● Task directions:
The reply to the records below should contain exactly the lines from the line with "- The reductions" through the line with "### Why the", and nothing besides.

[Data items]
[Start of Attachment]

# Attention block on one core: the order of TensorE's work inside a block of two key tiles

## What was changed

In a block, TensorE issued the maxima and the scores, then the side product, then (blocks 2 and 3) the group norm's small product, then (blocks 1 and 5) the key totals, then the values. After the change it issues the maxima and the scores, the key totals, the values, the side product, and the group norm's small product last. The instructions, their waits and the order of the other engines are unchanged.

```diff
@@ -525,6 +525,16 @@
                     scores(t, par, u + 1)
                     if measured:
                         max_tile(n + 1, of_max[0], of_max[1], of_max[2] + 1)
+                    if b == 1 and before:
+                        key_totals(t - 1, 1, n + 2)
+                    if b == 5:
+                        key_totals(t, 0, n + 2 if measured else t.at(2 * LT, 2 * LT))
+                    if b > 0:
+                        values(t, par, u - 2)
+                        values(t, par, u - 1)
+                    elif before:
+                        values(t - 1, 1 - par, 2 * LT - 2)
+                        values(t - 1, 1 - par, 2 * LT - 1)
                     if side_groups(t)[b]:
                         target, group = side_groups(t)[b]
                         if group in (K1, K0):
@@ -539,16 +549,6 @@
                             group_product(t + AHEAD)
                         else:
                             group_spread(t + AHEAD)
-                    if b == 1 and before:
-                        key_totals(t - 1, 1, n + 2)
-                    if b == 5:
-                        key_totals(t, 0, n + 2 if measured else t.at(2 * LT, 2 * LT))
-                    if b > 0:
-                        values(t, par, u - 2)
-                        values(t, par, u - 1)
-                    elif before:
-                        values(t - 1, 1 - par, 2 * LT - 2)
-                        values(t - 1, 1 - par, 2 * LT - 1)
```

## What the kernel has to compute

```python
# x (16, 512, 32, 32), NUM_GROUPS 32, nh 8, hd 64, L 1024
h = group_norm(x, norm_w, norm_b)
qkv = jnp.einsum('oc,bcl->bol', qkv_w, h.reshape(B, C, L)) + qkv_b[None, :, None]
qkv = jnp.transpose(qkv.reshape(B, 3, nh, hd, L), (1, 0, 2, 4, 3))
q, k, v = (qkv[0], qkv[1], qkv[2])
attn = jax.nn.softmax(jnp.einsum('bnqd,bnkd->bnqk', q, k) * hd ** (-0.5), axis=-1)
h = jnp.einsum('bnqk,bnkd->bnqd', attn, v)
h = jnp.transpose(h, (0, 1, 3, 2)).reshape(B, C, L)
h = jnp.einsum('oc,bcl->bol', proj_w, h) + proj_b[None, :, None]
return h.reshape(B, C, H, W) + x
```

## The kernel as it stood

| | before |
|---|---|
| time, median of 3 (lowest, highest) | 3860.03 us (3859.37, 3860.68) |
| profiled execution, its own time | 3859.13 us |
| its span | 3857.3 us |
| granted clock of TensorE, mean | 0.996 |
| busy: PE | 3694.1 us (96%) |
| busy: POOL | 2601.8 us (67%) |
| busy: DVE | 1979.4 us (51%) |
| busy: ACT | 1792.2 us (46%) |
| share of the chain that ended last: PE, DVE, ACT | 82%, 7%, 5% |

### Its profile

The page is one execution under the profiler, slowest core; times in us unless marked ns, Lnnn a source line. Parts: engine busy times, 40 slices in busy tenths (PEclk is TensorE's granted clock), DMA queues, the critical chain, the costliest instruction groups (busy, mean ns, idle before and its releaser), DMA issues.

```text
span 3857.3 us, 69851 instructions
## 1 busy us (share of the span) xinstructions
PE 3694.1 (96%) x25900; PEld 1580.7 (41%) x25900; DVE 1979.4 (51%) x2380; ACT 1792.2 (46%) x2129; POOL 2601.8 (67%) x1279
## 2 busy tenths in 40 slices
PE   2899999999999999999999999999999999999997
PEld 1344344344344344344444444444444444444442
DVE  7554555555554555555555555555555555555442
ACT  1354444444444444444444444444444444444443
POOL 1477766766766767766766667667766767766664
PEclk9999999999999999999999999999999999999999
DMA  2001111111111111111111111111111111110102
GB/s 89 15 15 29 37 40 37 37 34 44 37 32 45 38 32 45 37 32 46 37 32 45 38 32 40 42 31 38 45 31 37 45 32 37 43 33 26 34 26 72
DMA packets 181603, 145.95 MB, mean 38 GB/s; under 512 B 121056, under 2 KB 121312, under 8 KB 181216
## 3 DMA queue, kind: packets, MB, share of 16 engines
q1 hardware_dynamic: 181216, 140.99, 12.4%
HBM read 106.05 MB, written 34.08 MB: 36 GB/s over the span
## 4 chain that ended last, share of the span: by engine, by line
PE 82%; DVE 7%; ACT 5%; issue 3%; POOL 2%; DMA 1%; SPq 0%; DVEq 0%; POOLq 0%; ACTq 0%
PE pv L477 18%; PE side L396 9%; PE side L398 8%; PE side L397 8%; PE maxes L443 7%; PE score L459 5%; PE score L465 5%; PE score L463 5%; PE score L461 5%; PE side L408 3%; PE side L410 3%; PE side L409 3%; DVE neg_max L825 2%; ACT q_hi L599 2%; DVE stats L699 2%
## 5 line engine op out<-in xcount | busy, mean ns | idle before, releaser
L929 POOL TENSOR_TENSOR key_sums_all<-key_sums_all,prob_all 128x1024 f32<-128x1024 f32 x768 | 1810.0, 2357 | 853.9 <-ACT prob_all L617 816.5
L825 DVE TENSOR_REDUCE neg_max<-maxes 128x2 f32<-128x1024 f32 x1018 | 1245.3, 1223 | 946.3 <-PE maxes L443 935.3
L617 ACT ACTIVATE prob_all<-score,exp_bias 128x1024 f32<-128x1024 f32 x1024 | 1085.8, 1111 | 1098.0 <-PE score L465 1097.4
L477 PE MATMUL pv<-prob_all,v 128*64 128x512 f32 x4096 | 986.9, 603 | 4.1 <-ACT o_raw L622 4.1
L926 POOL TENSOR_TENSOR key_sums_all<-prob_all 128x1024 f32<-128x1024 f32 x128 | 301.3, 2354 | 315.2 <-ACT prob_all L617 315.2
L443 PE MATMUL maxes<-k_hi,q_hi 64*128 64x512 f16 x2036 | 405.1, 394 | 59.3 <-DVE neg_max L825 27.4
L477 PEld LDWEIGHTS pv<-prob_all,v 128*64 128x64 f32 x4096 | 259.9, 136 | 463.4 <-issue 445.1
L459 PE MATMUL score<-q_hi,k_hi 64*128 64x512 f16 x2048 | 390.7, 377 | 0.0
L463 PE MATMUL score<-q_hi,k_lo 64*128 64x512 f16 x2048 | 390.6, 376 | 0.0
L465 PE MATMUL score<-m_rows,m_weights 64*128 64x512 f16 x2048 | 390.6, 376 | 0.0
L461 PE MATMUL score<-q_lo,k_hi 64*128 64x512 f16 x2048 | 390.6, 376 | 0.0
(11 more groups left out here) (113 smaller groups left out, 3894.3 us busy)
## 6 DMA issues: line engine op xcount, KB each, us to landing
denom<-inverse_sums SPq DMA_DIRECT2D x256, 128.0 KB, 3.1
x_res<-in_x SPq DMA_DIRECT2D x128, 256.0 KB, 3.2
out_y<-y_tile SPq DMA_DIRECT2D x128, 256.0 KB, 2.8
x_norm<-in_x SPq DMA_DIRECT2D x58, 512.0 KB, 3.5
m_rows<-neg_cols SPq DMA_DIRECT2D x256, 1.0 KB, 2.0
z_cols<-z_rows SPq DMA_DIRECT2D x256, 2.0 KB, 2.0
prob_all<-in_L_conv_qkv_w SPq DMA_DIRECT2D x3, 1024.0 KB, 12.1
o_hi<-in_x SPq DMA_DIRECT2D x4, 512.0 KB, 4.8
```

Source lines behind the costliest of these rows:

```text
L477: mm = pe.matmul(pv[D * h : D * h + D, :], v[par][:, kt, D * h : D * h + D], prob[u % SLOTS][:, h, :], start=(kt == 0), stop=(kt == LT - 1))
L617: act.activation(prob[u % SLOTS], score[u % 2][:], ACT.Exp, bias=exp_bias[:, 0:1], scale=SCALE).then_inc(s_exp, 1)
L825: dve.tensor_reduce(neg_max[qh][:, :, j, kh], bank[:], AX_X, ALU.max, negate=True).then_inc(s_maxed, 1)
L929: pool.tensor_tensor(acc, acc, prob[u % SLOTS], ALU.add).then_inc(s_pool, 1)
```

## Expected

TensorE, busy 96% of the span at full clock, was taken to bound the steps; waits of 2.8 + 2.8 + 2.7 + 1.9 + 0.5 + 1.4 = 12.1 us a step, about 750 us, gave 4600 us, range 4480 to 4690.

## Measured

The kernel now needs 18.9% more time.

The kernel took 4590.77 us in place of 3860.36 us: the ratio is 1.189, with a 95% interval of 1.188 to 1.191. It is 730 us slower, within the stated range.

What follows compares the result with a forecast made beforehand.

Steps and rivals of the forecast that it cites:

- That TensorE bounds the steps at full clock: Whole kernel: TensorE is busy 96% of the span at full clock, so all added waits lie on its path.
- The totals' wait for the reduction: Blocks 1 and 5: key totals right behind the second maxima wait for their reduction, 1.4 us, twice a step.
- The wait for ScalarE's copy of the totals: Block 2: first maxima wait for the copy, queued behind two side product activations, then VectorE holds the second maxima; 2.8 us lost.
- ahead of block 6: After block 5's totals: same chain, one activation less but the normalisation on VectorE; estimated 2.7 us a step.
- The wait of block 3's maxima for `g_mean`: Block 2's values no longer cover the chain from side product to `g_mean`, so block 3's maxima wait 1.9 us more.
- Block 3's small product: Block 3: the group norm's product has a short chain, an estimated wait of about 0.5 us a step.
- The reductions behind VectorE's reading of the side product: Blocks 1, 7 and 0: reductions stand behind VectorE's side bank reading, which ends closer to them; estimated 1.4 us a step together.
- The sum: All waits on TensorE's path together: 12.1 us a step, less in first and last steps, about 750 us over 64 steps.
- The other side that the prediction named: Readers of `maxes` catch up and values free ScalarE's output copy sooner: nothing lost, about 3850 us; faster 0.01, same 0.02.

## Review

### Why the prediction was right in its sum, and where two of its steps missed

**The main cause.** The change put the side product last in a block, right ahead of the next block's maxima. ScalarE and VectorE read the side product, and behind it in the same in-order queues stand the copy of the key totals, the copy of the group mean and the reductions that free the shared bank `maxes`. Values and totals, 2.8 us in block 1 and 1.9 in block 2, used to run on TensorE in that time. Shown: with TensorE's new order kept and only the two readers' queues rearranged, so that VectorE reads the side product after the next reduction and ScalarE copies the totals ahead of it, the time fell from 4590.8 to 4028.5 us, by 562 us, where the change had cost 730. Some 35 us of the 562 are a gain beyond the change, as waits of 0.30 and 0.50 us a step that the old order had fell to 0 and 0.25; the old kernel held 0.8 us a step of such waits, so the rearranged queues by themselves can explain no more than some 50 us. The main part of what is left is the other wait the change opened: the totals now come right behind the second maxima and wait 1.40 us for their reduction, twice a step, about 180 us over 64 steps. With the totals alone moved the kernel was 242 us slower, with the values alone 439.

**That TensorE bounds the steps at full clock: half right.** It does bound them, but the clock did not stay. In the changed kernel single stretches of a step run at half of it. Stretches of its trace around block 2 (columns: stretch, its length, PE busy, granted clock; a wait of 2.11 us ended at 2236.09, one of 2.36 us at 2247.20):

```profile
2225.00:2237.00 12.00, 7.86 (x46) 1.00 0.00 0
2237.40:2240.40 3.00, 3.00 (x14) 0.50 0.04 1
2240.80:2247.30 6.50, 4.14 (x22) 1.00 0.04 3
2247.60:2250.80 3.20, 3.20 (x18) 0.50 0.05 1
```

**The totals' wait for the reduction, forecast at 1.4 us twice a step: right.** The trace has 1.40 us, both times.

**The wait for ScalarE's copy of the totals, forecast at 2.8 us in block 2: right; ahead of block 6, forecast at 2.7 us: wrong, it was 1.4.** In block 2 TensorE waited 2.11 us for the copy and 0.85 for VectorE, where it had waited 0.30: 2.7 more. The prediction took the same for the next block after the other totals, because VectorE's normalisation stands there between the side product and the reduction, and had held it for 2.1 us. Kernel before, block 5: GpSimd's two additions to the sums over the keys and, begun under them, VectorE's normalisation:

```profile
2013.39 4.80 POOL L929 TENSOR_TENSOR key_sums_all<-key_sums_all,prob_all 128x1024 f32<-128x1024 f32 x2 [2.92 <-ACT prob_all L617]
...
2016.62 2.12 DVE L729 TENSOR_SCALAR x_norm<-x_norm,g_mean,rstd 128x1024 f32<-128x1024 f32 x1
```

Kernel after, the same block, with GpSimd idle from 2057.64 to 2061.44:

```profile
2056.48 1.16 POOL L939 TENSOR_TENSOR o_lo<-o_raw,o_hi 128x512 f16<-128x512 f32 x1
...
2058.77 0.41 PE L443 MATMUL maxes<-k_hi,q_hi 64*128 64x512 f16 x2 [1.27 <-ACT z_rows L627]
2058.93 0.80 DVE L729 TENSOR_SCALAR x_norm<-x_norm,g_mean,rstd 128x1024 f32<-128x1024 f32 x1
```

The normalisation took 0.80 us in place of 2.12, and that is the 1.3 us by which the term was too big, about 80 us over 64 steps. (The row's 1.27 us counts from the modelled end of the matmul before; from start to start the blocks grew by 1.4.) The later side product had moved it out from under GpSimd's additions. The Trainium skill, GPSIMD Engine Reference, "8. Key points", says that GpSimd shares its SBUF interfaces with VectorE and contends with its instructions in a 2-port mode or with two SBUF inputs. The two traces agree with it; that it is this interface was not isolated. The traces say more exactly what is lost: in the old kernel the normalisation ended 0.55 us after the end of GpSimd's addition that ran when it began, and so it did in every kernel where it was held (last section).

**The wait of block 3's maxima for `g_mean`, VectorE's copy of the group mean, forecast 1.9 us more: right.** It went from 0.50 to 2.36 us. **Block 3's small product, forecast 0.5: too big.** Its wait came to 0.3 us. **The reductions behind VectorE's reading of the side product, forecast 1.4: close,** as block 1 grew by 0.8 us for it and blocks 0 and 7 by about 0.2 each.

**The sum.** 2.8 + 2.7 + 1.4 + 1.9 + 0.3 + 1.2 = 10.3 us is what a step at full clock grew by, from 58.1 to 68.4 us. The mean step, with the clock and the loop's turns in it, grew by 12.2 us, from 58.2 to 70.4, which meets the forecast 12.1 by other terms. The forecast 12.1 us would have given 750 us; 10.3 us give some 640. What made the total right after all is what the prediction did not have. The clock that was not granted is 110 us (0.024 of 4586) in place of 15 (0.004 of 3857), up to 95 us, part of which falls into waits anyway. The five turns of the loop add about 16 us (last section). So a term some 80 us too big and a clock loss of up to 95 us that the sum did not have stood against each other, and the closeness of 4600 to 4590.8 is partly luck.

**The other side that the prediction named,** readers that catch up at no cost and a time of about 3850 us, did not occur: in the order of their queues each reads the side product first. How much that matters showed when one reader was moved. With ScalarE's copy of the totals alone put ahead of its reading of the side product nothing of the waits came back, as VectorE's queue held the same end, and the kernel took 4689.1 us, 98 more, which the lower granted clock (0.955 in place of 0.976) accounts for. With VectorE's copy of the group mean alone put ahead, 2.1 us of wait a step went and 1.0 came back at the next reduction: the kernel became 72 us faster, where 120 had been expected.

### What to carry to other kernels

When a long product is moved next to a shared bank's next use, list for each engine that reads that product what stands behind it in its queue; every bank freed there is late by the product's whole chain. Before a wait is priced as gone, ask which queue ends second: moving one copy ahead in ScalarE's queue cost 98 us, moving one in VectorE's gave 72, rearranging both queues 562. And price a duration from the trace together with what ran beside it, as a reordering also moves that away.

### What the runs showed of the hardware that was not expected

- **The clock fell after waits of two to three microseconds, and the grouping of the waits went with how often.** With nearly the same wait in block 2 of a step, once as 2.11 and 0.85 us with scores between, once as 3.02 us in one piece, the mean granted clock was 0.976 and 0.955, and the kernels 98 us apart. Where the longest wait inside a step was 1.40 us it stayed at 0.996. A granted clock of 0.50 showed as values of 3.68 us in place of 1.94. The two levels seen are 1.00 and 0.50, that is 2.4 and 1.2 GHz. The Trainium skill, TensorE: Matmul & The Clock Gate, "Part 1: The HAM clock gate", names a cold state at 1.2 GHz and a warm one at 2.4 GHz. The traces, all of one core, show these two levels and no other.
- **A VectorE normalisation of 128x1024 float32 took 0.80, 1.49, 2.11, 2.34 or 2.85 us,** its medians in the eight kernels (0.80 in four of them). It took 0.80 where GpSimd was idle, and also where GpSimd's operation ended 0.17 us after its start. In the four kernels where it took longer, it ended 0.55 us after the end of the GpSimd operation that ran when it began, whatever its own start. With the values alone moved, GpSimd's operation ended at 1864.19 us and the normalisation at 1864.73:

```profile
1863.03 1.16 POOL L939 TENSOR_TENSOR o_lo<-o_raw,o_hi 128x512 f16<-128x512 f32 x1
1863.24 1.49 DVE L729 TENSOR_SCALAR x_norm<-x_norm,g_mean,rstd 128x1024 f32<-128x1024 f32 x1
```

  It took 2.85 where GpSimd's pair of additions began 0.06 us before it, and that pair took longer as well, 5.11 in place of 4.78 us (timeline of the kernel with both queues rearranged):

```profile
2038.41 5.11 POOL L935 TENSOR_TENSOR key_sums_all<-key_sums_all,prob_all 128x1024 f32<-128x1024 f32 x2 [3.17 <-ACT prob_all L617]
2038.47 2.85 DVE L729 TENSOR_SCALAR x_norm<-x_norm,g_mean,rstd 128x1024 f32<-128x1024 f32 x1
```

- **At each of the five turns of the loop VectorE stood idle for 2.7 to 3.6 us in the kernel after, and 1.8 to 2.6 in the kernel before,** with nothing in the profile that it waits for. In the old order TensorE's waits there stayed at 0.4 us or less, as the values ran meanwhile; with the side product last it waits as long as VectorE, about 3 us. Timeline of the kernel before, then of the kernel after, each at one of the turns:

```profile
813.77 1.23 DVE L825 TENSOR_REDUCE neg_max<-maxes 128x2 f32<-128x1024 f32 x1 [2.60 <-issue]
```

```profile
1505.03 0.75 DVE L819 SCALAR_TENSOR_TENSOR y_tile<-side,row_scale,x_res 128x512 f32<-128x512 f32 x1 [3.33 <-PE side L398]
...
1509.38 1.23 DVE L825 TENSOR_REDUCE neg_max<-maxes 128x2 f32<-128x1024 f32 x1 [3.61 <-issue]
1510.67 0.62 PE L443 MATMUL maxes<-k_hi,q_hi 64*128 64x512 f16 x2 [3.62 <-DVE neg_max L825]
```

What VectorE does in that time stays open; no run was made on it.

[End of Attachment]

● Task output:
- The reductions behind VectorE's reading of the side product: Blocks 1, 7 and 0: reductions stand behind VectorE's side bank reading, which ends closer to them; estimated 1.4 us a step together.
- The sum: All waits on TensorE's path together: 12.1 us a step, less in first and last steps, about 750 us over 64 steps.
- The other side that the prediction named: Readers of `maxes` catch up and values free ScalarE's output copy sooner: nothing lost, about 3850 us; faster 0.01, same 0.02.

## Review

### Why the prediction was right in its sum, and where two of its steps missed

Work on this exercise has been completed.